Le poids des intérêts des animaux

Le poids des intérêts des animaux

Tous les êtres pouvant avoir des expériences positives ou négatives ont un intérêt à être positivement affectés et à ne pas être négativement affectés. En d’autres termes, ils ont un intérêt à voir leur bien-être maximisé et leur souffrance minimisée. Les animaux sentients ont donc un intérêt à ne pas souffrir et à pouvoir profiter de leur vie. Pouvoir profiter de leur vie signifie, entre autres, qu’ils ont un intérêt à ne pas être tués, afin d’avoir l’opportunité de vivre des expériences positives.

Cependant, la plupart des gens supposent que si nous devions prendre en considération les intérêts des autres, alors nous devrions concentrer nos efforts à aider d’autres humains plutôt que les animaux non-humains. La raison habituellement avancée est que les intérêts des humains sont plus importants que ceux des autres animaux. Cette idée est défendue en particulier à cause des nombreuses souffrances que subissent les êtres humains à travers le monde.

Une réponse commune à cet argument est que la préoccupation pour les humains ne devrait pas exclure celle pour les autres animaux. Cependant, ce n’est là qu’une réponse partielle, puisqu’elle ne répond pas à l’affirmation selon laquelle les intérêts des animaux non-humains ne sont pas très importants. Bien sûr beaucoup de gens refusent de se soucier des animaux non-humains car ils ont un point de vue spéciste, mais comme le démontrent les arguments contre le spécisme, de tels arguments ne tiennent pas. Cependant, les gens peuvent défendre une certaine indifférence envers les animaux non-humains, même s’ils n’acceptent pas le spécisme, s’ils pensent que les intérêts des animaux non-humains ont moins de poids que ceux des humains.

Pourquoi les intérêts des animaux non-humains sont vraiment très importants

Il y a deux points principaux à considérer lors de l’évaluation du poids des intérêts des animaux.

Tout d’abord, il faut voir s’il s’agit d’animaux pouvant avoir des expériences positives et négatives.
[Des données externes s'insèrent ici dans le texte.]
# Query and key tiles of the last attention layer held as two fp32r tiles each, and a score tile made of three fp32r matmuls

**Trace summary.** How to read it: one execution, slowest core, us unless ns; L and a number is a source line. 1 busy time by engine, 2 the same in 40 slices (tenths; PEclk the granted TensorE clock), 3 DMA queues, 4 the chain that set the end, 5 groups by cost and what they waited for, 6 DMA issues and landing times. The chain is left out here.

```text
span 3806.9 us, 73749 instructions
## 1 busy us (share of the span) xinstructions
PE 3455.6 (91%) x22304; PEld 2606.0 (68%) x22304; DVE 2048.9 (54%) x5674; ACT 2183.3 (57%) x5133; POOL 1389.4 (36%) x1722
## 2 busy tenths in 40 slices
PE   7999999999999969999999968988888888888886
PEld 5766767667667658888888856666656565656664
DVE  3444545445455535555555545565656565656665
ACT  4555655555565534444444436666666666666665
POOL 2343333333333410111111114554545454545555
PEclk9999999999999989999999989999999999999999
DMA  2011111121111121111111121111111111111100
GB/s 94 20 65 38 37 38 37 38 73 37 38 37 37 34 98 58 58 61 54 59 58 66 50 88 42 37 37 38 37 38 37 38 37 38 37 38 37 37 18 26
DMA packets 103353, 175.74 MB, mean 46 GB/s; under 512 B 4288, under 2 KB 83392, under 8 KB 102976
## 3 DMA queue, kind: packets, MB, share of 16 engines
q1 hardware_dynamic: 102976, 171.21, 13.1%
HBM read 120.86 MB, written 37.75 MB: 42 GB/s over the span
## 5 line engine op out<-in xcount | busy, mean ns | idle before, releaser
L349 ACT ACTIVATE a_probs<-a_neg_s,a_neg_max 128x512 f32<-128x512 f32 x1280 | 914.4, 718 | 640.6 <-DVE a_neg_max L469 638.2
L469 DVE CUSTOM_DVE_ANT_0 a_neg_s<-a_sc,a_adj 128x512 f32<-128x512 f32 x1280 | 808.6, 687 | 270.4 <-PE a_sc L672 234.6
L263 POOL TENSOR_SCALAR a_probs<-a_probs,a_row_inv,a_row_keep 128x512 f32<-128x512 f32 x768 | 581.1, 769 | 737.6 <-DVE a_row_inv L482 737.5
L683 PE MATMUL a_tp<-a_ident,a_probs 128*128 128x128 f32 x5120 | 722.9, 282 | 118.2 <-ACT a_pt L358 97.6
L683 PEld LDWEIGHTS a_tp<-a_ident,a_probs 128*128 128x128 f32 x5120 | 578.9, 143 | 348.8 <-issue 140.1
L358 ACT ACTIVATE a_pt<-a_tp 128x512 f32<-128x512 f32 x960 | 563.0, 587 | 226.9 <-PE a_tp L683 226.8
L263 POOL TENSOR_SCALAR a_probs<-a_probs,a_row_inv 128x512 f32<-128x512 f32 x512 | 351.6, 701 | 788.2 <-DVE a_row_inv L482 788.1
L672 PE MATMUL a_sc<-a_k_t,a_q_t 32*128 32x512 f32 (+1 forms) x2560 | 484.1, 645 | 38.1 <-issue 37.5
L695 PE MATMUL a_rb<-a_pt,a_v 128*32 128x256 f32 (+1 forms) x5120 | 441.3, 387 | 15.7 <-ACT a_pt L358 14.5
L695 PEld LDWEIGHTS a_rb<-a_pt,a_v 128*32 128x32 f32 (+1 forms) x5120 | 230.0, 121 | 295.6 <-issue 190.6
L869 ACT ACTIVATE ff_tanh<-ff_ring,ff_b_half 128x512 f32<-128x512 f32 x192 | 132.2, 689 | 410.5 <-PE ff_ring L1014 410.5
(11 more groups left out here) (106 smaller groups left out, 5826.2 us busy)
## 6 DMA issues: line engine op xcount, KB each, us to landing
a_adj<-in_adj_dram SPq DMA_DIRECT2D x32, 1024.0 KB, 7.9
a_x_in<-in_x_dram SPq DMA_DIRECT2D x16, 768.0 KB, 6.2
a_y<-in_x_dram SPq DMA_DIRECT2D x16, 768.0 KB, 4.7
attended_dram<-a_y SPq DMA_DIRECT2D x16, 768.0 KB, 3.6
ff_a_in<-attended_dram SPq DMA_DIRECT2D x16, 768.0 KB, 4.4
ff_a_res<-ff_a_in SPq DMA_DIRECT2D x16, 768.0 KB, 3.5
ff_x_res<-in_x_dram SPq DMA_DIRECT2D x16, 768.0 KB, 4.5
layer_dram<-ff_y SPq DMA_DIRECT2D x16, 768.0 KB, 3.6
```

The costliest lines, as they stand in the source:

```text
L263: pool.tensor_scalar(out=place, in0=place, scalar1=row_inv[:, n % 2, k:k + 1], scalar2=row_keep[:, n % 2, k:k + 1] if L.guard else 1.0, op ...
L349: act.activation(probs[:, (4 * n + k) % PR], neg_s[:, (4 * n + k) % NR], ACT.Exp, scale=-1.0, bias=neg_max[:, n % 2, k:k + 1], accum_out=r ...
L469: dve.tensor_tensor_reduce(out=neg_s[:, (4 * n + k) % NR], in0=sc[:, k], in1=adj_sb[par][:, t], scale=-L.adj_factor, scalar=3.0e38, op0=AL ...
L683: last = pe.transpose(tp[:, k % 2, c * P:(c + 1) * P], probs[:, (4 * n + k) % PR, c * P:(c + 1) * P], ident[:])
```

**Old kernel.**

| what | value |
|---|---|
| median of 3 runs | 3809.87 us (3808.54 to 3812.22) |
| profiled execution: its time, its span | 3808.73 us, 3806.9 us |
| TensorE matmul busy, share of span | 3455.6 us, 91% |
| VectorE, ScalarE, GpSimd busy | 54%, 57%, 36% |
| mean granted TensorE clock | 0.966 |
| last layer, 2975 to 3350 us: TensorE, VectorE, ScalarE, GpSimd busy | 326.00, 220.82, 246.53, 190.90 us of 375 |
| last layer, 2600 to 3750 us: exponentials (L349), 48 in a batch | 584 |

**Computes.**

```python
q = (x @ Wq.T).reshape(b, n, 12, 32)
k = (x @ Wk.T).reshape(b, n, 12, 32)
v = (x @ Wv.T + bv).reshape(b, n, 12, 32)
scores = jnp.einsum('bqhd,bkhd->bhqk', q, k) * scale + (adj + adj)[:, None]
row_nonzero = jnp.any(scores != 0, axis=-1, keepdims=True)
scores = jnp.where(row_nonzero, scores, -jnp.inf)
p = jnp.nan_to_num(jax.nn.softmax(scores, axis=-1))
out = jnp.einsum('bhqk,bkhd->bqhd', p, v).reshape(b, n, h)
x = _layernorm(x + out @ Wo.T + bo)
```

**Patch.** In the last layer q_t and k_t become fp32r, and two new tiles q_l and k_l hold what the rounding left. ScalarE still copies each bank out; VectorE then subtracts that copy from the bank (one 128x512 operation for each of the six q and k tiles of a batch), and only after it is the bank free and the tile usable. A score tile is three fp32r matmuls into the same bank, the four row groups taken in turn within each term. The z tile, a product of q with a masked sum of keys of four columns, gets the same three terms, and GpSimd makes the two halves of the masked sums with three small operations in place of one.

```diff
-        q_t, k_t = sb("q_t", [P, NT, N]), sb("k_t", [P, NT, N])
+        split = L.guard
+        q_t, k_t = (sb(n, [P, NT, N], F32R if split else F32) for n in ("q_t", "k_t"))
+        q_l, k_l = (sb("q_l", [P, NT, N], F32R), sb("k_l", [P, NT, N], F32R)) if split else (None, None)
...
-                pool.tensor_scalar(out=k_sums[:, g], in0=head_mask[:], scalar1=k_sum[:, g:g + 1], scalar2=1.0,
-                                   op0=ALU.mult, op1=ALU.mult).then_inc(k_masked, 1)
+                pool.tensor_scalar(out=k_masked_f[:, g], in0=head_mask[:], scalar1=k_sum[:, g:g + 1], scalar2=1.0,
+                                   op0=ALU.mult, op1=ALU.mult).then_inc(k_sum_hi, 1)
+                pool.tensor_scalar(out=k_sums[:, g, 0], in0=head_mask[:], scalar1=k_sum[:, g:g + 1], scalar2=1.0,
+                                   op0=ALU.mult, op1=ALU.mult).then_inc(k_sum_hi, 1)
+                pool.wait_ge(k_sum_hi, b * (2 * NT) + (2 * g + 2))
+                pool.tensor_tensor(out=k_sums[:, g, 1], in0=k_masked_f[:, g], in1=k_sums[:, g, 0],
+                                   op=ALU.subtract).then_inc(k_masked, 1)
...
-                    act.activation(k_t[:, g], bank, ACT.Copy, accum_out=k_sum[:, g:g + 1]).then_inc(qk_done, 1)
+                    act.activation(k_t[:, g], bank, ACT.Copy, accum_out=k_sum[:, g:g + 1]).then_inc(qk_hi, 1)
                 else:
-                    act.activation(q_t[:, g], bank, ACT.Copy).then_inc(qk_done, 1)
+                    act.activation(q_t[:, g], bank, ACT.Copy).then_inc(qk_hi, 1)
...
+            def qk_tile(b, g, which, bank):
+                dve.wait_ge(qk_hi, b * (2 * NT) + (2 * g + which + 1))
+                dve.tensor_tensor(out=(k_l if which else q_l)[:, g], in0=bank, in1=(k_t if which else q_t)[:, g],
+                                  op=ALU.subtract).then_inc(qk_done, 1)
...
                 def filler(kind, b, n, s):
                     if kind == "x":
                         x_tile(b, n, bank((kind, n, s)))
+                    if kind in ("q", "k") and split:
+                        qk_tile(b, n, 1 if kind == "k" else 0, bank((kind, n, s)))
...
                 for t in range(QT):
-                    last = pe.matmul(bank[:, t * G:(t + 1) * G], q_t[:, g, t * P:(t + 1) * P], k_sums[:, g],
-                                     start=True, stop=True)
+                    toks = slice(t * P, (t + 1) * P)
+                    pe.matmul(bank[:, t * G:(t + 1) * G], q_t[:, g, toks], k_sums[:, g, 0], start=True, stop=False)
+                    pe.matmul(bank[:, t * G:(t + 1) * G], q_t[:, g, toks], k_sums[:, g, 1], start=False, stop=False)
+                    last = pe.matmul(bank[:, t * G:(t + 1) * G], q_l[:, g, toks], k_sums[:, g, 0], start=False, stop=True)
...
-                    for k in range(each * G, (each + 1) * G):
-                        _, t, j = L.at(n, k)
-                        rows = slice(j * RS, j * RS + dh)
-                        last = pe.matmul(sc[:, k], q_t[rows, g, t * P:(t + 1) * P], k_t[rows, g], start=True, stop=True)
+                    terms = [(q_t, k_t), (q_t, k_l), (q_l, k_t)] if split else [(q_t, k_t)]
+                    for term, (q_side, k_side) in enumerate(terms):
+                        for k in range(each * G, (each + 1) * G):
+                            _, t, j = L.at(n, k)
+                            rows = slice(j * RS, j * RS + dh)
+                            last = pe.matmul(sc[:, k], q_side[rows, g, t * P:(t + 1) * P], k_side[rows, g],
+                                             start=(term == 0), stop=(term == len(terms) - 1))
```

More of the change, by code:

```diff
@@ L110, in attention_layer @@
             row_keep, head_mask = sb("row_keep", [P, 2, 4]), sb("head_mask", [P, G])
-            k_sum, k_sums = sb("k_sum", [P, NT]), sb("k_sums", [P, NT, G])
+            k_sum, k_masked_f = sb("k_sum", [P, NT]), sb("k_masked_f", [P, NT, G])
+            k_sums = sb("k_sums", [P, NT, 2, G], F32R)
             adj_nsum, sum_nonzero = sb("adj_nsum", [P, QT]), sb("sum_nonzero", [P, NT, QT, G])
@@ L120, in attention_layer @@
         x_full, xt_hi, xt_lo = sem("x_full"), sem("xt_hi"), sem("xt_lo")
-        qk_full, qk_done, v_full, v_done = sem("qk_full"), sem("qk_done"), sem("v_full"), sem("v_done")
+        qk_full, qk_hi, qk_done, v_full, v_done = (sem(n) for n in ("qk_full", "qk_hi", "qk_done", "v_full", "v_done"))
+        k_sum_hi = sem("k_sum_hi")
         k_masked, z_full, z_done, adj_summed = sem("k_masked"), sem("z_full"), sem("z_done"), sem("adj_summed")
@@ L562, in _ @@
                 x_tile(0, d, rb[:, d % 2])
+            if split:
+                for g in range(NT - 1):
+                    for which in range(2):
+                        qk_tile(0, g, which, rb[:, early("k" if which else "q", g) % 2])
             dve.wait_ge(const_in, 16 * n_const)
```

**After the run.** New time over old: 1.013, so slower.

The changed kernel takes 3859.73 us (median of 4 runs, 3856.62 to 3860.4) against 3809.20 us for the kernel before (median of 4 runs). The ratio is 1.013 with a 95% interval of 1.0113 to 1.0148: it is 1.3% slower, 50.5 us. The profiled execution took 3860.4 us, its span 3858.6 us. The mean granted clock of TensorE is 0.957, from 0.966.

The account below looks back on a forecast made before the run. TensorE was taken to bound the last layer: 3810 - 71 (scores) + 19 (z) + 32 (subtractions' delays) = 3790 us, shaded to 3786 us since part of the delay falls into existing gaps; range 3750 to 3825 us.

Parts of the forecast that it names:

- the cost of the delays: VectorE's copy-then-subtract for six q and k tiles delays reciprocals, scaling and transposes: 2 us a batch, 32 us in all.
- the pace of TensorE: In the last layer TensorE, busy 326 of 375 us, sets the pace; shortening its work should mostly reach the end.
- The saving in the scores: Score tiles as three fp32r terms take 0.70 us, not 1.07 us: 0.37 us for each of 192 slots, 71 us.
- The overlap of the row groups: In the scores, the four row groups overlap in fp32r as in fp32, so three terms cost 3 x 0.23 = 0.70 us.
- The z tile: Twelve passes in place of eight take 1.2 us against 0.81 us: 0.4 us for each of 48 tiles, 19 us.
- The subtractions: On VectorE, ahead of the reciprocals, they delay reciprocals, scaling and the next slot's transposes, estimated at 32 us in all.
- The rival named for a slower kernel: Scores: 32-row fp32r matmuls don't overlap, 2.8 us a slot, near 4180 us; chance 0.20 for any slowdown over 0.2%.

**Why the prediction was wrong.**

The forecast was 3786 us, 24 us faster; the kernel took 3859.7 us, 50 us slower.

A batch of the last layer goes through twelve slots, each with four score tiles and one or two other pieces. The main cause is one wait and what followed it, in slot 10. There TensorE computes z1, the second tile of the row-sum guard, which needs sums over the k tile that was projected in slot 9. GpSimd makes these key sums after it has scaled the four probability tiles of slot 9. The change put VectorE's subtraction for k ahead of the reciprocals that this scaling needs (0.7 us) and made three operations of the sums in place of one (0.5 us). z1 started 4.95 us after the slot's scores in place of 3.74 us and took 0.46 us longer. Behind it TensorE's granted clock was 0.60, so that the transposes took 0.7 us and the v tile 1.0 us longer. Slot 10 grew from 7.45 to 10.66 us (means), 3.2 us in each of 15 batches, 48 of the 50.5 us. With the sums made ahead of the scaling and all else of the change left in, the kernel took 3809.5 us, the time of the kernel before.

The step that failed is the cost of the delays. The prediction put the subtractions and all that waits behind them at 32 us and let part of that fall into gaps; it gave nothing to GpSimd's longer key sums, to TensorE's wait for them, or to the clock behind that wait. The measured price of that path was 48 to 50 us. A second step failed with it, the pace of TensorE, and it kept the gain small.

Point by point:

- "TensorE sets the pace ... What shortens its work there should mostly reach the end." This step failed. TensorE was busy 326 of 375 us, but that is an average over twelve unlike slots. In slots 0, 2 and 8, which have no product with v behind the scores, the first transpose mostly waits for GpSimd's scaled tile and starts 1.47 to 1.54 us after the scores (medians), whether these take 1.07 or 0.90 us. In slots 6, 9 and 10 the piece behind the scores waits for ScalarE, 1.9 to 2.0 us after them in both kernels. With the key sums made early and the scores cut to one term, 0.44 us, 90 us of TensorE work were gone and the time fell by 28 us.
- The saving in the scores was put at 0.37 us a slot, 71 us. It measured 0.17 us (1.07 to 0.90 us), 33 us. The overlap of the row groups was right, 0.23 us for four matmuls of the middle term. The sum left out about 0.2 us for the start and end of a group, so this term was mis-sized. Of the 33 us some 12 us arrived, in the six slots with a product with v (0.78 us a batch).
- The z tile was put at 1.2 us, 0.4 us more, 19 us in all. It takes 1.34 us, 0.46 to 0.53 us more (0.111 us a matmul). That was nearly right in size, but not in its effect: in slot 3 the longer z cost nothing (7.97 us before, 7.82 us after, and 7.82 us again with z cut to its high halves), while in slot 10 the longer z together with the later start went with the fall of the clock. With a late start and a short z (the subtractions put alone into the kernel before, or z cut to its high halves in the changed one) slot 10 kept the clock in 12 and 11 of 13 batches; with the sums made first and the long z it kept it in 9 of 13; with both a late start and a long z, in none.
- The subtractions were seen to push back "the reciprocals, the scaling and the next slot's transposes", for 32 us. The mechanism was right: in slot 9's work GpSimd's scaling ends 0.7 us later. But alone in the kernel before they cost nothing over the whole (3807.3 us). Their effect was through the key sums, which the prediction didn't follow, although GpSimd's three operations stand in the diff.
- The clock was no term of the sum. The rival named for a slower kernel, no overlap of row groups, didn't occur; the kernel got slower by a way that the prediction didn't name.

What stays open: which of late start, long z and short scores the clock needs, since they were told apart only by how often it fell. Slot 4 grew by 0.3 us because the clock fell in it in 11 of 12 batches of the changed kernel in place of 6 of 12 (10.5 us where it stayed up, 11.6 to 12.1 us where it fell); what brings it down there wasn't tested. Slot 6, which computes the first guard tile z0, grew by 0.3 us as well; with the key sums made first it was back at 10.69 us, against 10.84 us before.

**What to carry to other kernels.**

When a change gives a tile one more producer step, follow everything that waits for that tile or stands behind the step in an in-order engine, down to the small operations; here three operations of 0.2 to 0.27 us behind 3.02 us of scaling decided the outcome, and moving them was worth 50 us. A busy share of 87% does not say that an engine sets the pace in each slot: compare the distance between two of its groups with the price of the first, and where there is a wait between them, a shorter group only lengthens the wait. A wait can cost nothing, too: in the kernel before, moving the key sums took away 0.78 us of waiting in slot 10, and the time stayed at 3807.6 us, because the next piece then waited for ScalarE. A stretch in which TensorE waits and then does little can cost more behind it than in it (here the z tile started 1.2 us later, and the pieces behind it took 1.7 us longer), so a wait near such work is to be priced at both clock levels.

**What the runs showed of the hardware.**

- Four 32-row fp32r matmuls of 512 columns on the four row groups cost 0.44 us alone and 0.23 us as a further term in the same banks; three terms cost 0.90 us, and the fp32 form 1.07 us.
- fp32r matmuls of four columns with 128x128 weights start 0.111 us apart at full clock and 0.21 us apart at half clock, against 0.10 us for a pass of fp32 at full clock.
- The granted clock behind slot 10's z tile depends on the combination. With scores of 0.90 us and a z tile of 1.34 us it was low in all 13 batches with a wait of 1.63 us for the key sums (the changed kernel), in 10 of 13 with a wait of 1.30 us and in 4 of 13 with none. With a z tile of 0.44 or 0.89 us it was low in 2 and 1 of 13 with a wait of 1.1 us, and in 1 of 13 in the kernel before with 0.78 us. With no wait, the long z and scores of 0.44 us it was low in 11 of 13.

La sentience animale explique les arguments utilisés pour évaluer cette question. Les arguments montrent que nous avons de bonnes raisons de conclure que tous les animaux ayant un système nerveux central sont potentiellement sentients, et que pour beaucoup d’entre eux, les preuves en sont nombreuses, qu’elles soient d’ordre comportemental, évolutionniste, et plus encore physiologique (comme expliqué dans Indicateurs de la souffrance animale). De plus, nous devons garder à l’esprit que, comme expliqué dans les intérêts des animaux, les intérêts des humains ne sont pas plus importants que ceux des animaux non-humains du fait que nous pouvons souffrir psychologiquement de différentes manières. Le plaisir et la souffrance physiques ne sont pas moins importants que le plaisir et la souffrance psychologiques. En outre, beaucoup d’animaux non-humains sont également capables de plaisir et de souffrance psychologiques.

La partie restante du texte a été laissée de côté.